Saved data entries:
----

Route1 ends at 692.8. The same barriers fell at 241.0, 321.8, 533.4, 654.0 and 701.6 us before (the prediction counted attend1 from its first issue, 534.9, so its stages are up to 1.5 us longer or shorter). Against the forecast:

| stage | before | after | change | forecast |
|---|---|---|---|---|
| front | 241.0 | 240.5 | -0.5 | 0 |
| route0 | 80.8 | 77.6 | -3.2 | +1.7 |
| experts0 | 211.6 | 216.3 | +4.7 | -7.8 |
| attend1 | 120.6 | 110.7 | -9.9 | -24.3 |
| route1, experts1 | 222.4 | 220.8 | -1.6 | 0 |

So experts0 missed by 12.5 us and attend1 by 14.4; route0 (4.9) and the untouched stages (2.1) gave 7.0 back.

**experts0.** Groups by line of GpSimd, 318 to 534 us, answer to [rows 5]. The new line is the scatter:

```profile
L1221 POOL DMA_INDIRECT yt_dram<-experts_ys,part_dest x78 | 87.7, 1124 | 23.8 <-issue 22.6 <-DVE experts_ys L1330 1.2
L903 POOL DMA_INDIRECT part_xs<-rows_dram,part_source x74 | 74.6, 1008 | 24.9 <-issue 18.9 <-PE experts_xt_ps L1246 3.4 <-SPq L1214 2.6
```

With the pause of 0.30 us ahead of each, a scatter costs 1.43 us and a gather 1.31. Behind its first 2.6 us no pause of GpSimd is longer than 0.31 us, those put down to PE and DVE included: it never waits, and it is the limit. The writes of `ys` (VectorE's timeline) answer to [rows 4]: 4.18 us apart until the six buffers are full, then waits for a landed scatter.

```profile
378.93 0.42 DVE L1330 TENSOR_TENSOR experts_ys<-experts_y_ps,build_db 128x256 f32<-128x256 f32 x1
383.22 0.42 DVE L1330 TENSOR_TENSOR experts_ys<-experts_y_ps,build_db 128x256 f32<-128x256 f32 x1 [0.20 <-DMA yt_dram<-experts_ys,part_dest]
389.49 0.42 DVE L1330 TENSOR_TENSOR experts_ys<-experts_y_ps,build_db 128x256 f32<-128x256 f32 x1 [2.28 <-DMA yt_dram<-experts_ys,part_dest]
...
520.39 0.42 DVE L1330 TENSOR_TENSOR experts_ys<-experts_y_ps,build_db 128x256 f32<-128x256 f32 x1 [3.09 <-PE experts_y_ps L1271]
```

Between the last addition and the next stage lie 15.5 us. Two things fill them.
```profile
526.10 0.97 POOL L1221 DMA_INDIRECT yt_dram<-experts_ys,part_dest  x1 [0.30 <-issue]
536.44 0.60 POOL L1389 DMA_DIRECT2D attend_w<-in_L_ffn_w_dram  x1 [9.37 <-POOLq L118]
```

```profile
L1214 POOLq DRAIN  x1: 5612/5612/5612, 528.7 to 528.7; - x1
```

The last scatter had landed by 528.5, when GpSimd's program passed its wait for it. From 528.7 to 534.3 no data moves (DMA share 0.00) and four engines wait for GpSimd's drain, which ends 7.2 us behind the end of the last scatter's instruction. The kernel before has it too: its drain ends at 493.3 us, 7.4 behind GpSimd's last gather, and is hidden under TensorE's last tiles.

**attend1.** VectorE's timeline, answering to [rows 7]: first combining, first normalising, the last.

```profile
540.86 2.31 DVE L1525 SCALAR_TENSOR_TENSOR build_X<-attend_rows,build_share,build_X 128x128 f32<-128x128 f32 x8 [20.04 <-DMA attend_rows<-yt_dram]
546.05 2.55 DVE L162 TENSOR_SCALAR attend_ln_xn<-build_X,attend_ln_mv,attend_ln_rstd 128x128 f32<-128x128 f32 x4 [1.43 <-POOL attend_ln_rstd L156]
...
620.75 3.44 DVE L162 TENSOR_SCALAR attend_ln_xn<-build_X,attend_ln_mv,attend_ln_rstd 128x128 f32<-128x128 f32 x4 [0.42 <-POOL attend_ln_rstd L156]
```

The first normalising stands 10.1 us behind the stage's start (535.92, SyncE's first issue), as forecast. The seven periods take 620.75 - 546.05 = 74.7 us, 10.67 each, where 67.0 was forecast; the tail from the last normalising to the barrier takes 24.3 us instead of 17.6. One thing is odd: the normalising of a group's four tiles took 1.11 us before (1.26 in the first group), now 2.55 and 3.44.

----

◆ **Task objective**
Return what is listed above, exactly and completely.

◆ **Answer for this exercise**
Route1 ends at 692.8. The same barriers fell at 241.0, 321.8, 533.4, 654.0 and 701.6 us before (the prediction counted attend1 from its first issue, 534.9, so its stages are up to 1.5 us longer or shorter). Against the forecast:

| stage | before | after | change | forecast |
|---|---|---|---|---|
| front | 241.0 | 240.5 | -0.5 | 0 |
| route0 | 80.8 | 77.6 | -3.2 | +1.7 |
| experts0 | 211.6 | 216.3 | +4.7 | -7.8 |
| attend1 | 120.6 | 110.7 | -9.9 | -24.3 |
| route1, experts1 | 222.4 | 220.8 | -1.6 | 0 |

So experts0 missed by 12.5 us and attend1 by 14.4; route0 (4.9) and the untouched stages (2.1) gave 7.0 back.

**experts0.** Groups by line of GpSimd, 318 to 534 us, answer to [rows 5]. The new line is the scatter:

```profile
L1221 POOL DMA_INDIRECT yt_dram<-experts_ys,part_dest x78 | 87.7, 1124 | 23.8 <-issue 22.6 <-DVE experts_ys L1330 1.2
L903 POOL DMA_INDIRECT part_xs<-rows_dram,part_source x74 | 74.6, 1008 | 24.9 <-issue 18.9 <-PE experts_xt_ps L1246 3.4 <-SPq L1214 2.6
```

With the pause of 0.30 us ahead of each, a scatter costs 1.43 us and a gather 1.31. Behind its first 2.6 us no pause of GpSimd is longer than 0.31 us, those put down to PE and DVE included: it never waits, and it is the limit. The writes of `ys` (VectorE's timeline) answer to [rows 4]: 4.18 us apart until the six buffers are full, then waits for a landed scatter.

```profile
378.93 0.42 DVE L1330 TENSOR_TENSOR experts_ys<-experts_y_ps,build_db 128x256 f32<-128x256 f32 x1
383.22 0.42 DVE L1330 TENSOR_TENSOR experts_ys<-experts_y_ps,build_db 128x256 f32<-128x256 f32 x1 [0.20 <-DMA yt_dram<-experts_ys,part_dest]
389.49 0.42 DVE L1330 TENSOR_TENSOR experts_ys<-experts_y_ps,build_db 128x256 f32<-128x256 f32 x1 [2.28 <-DMA yt_dram<-experts_ys,part_dest]
...
520.39 0.42 DVE L1330 TENSOR_TENSOR experts_ys<-experts_y_ps,build_db 128x256 f32<-128x256 f32 x1 [3.09 <-PE experts_y_ps L1271]
```

Between the last addition and the next stage lie 15.5 us. Two things fill them.
```profile
526.10 0.97 POOL L1221 DMA_INDIRECT yt_dram<-experts_ys,part_dest  x1 [0.30 <-issue]
536.44 0.60 POOL L1389 DMA_DIRECT2D attend_w<-in_L_ffn_w_dram  x1 [9.37 <-POOLq L118]
```

```profile
L1214 POOLq DRAIN  x1: 5612/5612/5612, 528.7 to 528.7; - x1
```

The last scatter had landed by 528.5, when GpSimd's program passed its wait for it. From 528.7 to 534.3 no data moves (DMA share 0.00) and four engines wait for GpSimd's drain, which ends 7.2 us behind the end of the last scatter's instruction. The kernel before has it too: its drain ends at 493.3 us, 7.4 behind GpSimd's last gather, and is hidden under TensorE's last tiles.

**attend1.** VectorE's timeline, answering to [rows 7]: first combining, first normalising, the last.

```profile
540.86 2.31 DVE L1525 SCALAR_TENSOR_TENSOR build_X<-attend_rows,build_share,build_X 128x128 f32<-128x128 f32 x8 [20.04 <-DMA attend_rows<-yt_dram]
546.05 2.55 DVE L162 TENSOR_SCALAR attend_ln_xn<-build_X,attend_ln_mv,attend_ln_rstd 128x128 f32<-128x128 f32 x4 [1.43 <-POOL attend_ln_rstd L156]
...
620.75 3.44 DVE L162 TENSOR_SCALAR attend_ln_xn<-build_X,attend_ln_mv,attend_ln_rstd 128x128 f32<-128x128 f32 x4 [0.42 <-POOL attend_ln_rstd L156]
```

The first normalising stands 10.1 us behind the stage's start (535.92, SyncE's first issue), as forecast. The seven periods take 620.75 - 546.05 = 74.7 us, 10.67 each, where 67.0 was forecast; the tail from the last normalising to the barrier takes 24.3 us instead of 17.6. One thing is odd: the normalising of a group's four tiles took 1.11 us before (1.26 in the first group), now 2.55 and 3.44.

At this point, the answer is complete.